In this case, firstly the said complaint is transferred from the gujarat state
consumer dispute redressal commission to the Maharashtra state consumer disputes redressal commission at Bombay. Then the state commission held that in order to
collect more business the agent of the lic collects the premiums from the
policyholders either in cash or the cheque and then deposit the money so
collected in the office of LIC administration despite the departmental
instructions that the agents are not authorized to collect the premiums.
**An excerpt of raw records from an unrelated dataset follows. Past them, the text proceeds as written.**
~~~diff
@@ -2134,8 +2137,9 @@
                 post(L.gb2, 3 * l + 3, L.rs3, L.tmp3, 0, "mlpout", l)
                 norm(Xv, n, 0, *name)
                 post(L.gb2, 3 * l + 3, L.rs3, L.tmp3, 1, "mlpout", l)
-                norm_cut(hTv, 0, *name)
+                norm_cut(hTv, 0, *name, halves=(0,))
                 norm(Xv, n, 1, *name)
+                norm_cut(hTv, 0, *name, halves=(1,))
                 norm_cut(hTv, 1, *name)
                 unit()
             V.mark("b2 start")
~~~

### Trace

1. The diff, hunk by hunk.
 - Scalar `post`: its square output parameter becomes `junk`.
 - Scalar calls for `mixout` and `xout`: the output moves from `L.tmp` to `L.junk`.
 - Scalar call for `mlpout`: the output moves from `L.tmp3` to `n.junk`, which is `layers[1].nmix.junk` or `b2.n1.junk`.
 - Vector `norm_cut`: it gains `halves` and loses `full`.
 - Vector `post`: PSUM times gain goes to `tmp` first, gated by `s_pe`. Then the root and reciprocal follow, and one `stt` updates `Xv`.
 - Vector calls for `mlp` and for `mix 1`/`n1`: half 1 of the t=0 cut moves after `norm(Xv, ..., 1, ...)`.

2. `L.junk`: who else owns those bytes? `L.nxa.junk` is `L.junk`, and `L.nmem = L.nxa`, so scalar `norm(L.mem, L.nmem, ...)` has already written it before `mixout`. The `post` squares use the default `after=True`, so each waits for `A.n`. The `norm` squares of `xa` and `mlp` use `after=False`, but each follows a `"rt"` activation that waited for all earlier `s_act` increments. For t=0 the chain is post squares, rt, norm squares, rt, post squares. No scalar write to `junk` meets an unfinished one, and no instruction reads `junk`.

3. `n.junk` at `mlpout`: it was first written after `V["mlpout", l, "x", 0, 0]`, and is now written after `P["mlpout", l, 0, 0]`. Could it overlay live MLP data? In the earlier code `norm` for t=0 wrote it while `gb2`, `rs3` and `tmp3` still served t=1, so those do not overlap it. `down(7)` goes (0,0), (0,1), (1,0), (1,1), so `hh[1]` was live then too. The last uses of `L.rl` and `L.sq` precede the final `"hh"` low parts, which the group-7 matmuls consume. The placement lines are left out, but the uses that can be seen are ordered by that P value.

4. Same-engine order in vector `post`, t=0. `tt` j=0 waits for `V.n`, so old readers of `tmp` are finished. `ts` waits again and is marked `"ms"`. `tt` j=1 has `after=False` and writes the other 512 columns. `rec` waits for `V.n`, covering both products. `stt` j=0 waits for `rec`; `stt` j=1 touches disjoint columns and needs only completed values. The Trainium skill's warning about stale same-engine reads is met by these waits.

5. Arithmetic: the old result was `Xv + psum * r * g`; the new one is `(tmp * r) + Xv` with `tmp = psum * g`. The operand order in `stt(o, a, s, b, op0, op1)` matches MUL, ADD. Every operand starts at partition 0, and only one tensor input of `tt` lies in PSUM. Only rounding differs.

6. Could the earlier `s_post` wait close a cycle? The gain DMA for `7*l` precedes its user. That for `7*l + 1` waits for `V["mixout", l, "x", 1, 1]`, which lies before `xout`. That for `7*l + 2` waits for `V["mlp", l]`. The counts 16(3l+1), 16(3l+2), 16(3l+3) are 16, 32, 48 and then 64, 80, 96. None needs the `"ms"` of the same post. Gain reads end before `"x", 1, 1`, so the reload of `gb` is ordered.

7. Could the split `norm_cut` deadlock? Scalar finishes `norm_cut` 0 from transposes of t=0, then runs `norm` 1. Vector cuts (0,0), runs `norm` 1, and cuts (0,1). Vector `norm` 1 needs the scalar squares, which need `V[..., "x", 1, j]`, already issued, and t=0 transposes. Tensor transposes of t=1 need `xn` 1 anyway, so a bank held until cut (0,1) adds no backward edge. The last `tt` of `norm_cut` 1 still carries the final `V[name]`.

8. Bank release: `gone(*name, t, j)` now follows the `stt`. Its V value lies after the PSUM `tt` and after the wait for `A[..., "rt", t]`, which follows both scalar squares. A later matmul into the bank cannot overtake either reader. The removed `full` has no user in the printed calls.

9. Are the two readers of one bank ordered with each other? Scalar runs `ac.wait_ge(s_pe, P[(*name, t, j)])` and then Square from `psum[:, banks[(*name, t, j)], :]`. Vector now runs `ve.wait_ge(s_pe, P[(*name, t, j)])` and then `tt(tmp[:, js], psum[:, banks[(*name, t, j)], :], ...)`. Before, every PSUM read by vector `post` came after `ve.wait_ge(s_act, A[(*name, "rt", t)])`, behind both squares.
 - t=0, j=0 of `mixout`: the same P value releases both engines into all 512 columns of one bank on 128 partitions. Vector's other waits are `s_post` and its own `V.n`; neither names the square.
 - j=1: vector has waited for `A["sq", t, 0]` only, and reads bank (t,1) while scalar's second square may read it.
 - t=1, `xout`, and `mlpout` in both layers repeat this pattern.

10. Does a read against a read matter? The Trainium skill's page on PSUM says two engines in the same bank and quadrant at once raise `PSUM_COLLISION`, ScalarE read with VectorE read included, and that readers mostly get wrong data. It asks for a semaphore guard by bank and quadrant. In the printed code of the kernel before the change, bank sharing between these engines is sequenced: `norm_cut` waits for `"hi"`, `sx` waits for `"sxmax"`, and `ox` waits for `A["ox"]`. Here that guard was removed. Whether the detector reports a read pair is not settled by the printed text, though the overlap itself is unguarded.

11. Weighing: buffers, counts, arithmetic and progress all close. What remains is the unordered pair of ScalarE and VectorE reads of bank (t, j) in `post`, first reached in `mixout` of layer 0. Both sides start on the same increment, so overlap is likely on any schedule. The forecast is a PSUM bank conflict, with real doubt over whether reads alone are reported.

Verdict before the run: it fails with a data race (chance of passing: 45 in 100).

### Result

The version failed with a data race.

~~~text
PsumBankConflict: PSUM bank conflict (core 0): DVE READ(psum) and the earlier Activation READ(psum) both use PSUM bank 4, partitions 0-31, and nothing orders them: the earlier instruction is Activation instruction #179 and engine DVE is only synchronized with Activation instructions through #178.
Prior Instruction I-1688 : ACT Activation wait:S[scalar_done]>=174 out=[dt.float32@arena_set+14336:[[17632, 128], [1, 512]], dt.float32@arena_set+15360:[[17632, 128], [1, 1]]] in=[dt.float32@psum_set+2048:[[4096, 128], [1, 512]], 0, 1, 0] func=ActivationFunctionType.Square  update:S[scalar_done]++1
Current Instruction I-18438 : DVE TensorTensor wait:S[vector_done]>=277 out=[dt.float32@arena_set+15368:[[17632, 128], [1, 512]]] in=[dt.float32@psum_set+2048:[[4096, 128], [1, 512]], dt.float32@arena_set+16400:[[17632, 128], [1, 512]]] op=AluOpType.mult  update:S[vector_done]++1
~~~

Finally, the Supreme Court held that in accordance to the Section 237 of the
Indian Contract Act, 1872, principal is liable for the every act of his agent
which he is expecting that he is doing that act and it is none of the business
to any party that the act that is being done by the agent is authorized to him
or not.
Conclusion:-
The 2 judges bench of Hon'ble Supreme Court of India, after dealing with the all
facts of the case that Doctrine of the apparent authority can't be invoked from
the department of the LIC because also it is managing his provision that are of
judicial in nature.
The doctrine of apparent authority involves the assumption that there is in fact
no authority at all. Under this doctrine where a principal represents, or is
regarded by law as representing, that another has authority, he may be bound as
against a third party by the acts of that other person within the authority
which that person appears to have though he had not in fact given that person
such authority or had limited the authority by stipulation not made known to the
third party.
End-Notes
[1]https://indiancaselaws.wordpress.com/2012/01/19/harshad-j-shah-and-anr-v-l-i-c-of-india-and-ors/
[2]https://indiankanoon.org/doc/1359626/
Acknowledgement
I, Tanya Shrivastava student of II Semester BA LL.B would like to express my
special thanks of gratitude to my Professor and guide Miss. Seema Pattjoshi who
gave us the golden opportunity to do this wonderful assignment on the topic: Harshad j. Shah v. LIC
of india
I am sincerely grateful to my teacher for guiding us and providing the relevant
information and thus helping me to complete the project successfully.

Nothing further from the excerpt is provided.